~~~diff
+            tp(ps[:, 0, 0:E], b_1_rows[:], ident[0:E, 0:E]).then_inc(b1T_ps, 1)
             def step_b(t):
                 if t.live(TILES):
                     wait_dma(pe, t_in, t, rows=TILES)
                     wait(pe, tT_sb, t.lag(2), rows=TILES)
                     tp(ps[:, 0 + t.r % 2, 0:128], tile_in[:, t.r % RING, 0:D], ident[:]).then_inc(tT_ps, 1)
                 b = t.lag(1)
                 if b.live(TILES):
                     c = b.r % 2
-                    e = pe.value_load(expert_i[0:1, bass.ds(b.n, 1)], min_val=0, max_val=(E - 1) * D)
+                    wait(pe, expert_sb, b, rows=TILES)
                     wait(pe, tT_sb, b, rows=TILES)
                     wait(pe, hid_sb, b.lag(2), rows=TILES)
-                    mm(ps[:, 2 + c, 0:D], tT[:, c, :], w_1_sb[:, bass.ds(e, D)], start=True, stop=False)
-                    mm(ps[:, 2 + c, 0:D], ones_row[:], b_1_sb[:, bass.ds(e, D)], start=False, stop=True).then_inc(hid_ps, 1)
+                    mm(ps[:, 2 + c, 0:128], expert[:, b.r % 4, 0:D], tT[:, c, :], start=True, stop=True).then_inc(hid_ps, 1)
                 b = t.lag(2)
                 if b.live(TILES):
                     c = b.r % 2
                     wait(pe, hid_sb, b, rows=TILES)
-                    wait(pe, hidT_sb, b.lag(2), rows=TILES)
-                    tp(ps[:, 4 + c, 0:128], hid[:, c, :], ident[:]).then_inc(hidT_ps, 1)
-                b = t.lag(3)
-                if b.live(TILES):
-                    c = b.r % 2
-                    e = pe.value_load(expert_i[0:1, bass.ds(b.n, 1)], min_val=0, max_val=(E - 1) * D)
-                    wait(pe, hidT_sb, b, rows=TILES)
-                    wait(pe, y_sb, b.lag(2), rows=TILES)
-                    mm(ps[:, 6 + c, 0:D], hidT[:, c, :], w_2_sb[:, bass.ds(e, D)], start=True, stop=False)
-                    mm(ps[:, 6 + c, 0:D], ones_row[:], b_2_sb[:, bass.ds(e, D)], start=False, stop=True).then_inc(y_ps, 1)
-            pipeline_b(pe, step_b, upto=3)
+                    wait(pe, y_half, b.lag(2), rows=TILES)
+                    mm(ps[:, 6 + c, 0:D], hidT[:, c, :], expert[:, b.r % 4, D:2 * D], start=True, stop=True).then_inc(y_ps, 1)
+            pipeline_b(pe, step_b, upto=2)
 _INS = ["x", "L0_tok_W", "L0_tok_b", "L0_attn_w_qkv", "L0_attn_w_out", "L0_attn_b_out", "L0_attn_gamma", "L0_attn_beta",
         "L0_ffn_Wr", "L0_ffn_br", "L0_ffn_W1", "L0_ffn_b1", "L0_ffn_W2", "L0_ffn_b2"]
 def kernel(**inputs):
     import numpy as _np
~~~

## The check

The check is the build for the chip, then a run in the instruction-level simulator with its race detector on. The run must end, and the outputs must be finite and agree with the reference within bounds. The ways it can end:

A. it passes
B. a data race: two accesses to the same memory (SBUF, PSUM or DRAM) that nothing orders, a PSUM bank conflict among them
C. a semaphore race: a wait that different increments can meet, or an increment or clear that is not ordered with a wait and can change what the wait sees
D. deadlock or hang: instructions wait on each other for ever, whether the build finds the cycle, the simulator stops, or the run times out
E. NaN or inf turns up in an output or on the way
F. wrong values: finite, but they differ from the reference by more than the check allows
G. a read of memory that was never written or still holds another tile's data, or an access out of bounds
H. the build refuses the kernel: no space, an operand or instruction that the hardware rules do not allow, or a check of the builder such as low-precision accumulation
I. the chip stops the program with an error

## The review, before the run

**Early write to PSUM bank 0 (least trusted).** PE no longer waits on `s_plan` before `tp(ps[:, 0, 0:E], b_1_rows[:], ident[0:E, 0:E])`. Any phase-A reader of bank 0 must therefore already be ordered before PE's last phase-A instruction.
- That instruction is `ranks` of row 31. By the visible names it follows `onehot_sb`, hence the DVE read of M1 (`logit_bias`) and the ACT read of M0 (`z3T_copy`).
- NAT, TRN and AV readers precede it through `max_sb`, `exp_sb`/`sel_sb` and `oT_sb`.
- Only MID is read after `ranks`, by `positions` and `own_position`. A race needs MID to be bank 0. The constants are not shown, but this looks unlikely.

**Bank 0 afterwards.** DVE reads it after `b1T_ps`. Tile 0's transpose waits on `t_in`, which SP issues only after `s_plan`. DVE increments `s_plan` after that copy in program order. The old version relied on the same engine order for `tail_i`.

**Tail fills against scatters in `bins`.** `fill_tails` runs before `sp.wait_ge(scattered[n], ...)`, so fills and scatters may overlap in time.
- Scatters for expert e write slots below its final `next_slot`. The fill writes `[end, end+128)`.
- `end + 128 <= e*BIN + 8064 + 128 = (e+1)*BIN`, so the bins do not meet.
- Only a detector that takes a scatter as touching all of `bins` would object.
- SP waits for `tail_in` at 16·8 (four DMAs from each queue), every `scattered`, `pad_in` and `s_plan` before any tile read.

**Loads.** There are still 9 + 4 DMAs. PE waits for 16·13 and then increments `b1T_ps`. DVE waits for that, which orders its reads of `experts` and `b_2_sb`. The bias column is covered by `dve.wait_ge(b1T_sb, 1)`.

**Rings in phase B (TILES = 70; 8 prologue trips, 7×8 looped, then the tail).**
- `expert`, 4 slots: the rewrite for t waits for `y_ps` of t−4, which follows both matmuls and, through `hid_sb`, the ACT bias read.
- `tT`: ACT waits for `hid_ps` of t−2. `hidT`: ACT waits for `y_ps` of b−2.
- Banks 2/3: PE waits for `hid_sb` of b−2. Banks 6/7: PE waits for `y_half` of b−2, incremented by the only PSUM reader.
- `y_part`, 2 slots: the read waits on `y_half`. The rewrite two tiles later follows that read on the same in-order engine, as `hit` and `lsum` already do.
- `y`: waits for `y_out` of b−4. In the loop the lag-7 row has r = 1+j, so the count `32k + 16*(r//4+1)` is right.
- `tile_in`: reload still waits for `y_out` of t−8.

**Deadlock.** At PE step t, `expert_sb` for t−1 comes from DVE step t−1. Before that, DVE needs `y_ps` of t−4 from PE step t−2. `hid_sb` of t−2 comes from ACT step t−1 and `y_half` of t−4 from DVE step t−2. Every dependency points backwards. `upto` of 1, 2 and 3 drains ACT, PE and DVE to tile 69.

What to do
Output, exactly and in full, the lines from the start of the entries above through the line that contains "wait(pe, tT_sb, t.lag(2), rows=TILES)".

The completed task
~~~diff
+            tp(ps[:, 0, 0:E], b_1_rows[:], ident[0:E, 0:E]).then_inc(b1T_ps, 1)
             def step_b(t):
                 if t.live(TILES):
                     wait_dma(pe, t_in, t, rows=TILES)
                     wait(pe, tT_sb, t.lag(2), rows=TILES)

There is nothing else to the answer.